My thought is that you can only raise as many breeds as you have the infrastructure to maintain properly. For most that's one or, perhaps, two. However, a pen of a hens with a cock is not housing breeders. One needs multiple space for cocks and females. Then there are growing-out facilities, which although they can be simple, must be adequate.
I'm not really into discussing "breeds". A breed is what the SOP says it is, I think it is much for valuable to discuss strain because that's what birds are. They are strains. Names are labels. Types are breeds, Strains are what is in you backyard.
If I were to have to choose between a bird that wasn't a top producer but matched the SOP or a bird that was a great producer but did not match the SOP, I'd go with the bird that matched the SOP. As BGMatt pointed out, it is easier to get production into a bird that matches the SOP than it is to get SOP onto a random bird.
I think that the right bird for you in the bird that you want to look at, read about, study, breed, hatch, cull, weight, etc... That's the right bird for you. The internet and lots of books for that matter are full of folks saying things about breeds that they have no business saying. This false information brings people to fall for breeds they shouldn't and reject breeds they shouldn't.
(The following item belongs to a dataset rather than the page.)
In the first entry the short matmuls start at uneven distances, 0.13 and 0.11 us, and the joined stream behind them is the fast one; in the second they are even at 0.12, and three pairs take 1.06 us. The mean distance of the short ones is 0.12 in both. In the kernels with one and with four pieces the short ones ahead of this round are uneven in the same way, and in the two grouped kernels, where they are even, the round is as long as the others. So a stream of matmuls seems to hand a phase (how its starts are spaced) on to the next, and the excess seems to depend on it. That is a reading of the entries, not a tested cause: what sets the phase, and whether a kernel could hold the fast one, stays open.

What is rare? Almost every single thing in the Standard is rare in SOP form. The rarest chickens are well-bred chickens. I'd relinquish the rare label. I'd choose a breed or choose a color. If you choose a breed, raise the variety or, if the case be, one of the two or--in the rarest cases--three varieties in that breed that are actually of quality. They are carrying the breed; they are that breed. Color really is skin deep, and I am a firm believer that we need to concentrate on specific varieties in breeds if want anything to survive in high quality at all. There are some breeds with multiple varieties, it might seem like it's a tragedy if one dies out, but it's really not. Lots of color varieties were just someone's experiment that caught on long enough to get into the SOP; however, every breed has specific colors a specific color that is its anchor. That's the on, or those are the few, that people should back, because those are the varieties that will usher that breed into the future. Whenever I see color projects, I feel sorry for the breed, because it's core is being neglected for some fad. Take Cuckoo Dorking for example, much effort was exerted into getting them into the Standard, but to what avail. The Dorking was a dying breed, and here people were neglecting the breed in order to make a variety. Who cares about Cuckoo Dorkings? The only Cuckoo variety of anything that has any hopes of being impactful is the Dominique. Cuckoo in anything else is never more than a fad. While folks were "working on" the Cuckoo Dorking the Dorking itself was slipping away.
Just because a color exists in the SOP doesn't mean it is, or even ever was, any good. There are Blacks and White in many varieties--they are lovely. People often micro-focus their vision on an aspect of a pattern, but the beauty of a flock is in the symmetry and the balance of the type of the birds of the flock. If you're new to chickens, read that sentence again until it makes sense. When you look out at good birds and they make you go, "Wow" it is in their symmetry and balance of type. Color on scrappy birds looks ragamuffin. If it is a specific color that calls you, find the breed or perhaps breeds that own that color and then go there. For example (and this is just my crazy, unfounded, and silly opinion):
If you want Blue and a Wyandotte, you can get Blue Wyandottes. Then you can kick and scream for 30 years until you've got them good and strong (maybe if you're lucky), but to what avail? Blue belongs to Andalusians, and Wyandottes are White, SL, and Columbian. I'm of the opinion that those efforts should go in a direction hat will matter. If I wanted Blue Wyandottes, I'd sit quietly and decide what was more important, Blue or Wyandotte. Then I'd make up my mind and do one or the other. I believe that this would lead to efforts that would actually promote and preserve a breed as opposed to simple self-isolate with a fad that won't go anywhere.
So:
1. If you're raising less than 100 a year, have one breed.
2. If you choose a breed--adopt the primary variety, or ONE of the primary varieties (a hint only two breeds I can think of have 4; some have three; most have two; the luckiest have one)
3. If you choose a color--find the breed or, perhaps, breeds that own that color and go with ONE of them (unless you can raise 200 chickens a year and then go with two of the (maybe))
4. Get the bird that best match the SOP you can find, and it their production isn't where you want it to be, hatch a 100 and start selecting.
5. Don't give up, and if you need a distraction, get a bantam.